There is so much more to light and its impact on our health and well-being. But I really like to the way you connected it to our living environment. We can all use more light. If we can agree that at the moment we are not getting the correct amount of light indoors, then we must do two things. One, spend more times outdoors especially early during the day, if we can. Two, redesign our living environment with a focus on health and well-being. We are part of the natural ecosystem and our built environment needs to embrace and reflect that. We need convertible spaces, soft edges, and mid-scapes.
This is a very interesting post and I need to read some of your references. At the moment I am working on a presentation for the Westford Building Science Symposium this summer called Fundamentals of Solar Energy. This has me looking at the solar spectrum, the effect on the spectrum with different glazing choices, and the spectra offered by artificial light sources.
Low-emissivity coatings vary a lot in terms of their transmissivity vs. wavelength.

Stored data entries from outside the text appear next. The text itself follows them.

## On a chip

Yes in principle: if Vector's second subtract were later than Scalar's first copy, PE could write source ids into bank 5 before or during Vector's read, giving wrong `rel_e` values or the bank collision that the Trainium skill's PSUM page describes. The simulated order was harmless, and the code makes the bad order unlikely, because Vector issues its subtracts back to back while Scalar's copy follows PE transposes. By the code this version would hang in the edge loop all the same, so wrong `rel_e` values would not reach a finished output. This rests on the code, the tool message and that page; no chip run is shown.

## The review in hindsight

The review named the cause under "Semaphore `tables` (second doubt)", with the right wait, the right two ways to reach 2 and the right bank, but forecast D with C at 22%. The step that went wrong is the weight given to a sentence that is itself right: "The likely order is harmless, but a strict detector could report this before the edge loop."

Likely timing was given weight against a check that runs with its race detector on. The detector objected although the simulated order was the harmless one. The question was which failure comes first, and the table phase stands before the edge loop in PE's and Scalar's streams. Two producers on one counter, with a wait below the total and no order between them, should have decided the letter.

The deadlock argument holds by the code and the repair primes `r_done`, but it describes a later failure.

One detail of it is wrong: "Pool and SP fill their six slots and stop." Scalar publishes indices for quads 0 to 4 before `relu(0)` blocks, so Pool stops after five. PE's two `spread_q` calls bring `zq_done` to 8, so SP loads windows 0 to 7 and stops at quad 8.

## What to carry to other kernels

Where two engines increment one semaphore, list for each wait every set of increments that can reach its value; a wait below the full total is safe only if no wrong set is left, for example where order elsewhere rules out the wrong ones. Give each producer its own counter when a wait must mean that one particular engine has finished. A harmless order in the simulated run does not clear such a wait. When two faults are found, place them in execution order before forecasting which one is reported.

What I will call 'solar low-e' coatings such as hard-coat products such as Cardinal i89 (I'll use Cardinal products as they are the ones I know best) or soft coat 180 don't suppress near IR much compared to clear glass. So they let in more heat. That's desirable if a building is well oriented (south in my part of the world, central New England) and not over-glazed. The introduction of heat-rejecting low-e coatings achieve their performance by reducing VLT some, but near IR a lot. In the Cardinal product line-up, Low-e2-272 has become a pretty standard product in most high quality residential windows being sold into our market, and low-e3-366 has appeared on submittals for a number of my residential projects in recent years. This has allowed designers to use more glass in non-optimum orientations.
Here are center-of-glass values for double glazing with the three low-e coatings:
clear ext, 180 int - 0.788 VLT, 0.676 SHGC
272 ext, clear int - 0.716 VLT, 0.413 SHGC
366 ext, clear int - 0.645 VLT, 0.272 SHGC
The Solar Heat Gain Coefficient is a measure of total energy transmitted (by all processes, so includes conduction and re-radiation, etc., not just transmission). The selective low-e products attempt to suppress VLT minimally while cutting as much near IR as possible. Cardinal's data for 366 shows close to zero transmission in the near IR.
So, if these health effects are real, then it seems that proper orientation and appropriate glazing amounts become even more helpful, so as to use solar low-e instead of heat rejecting low-e. I chose triple glazing in the gut renovation of our house in 2013. There are five large fixed windows along the south side totalling about 90 sf (8.4 m2) of glazing, and the lay-up from out to in is low iron clear/180/180. VLT is 0.698 and SHGC is 0.618. That space is where we spend most of our time (kitchen-dining-living, one room). It's pretty bright!
Zooming out from windows, it feels to me that getting outdoors is most important. My own commitment to myself is to spend two hours minimum outside daily. I do wear sunglasses during much of that time, so perhaps I'm not getting the light benefits, but I'm on a bicycle pretty much daily and need eye protection from physical damage.
Marc, what glazing did you use for the rest of your windows? I used the same Low iron / 180/ 180 configuration for a house build in 2010. All of the sealed units failed and had to be replaced within 12 years. Most within 10 years. Cardinal warrantied the product for 10 years.
This is a very interesting comment, thank you very much!
The five south-facing fixed windows are 63"x43" and are glazed as described above. The renovation was done in 2013. One failed in 2016, another in 2022. Alpen replaced the first one. The second failure prompted Alpen to send four new units, so that all five would be replacement units, even though three of the original units hadn't failed. The window techs broke one unit taking it out, and I have the other two stored as potential backup replacements. These fixed units are all 3/16" lites.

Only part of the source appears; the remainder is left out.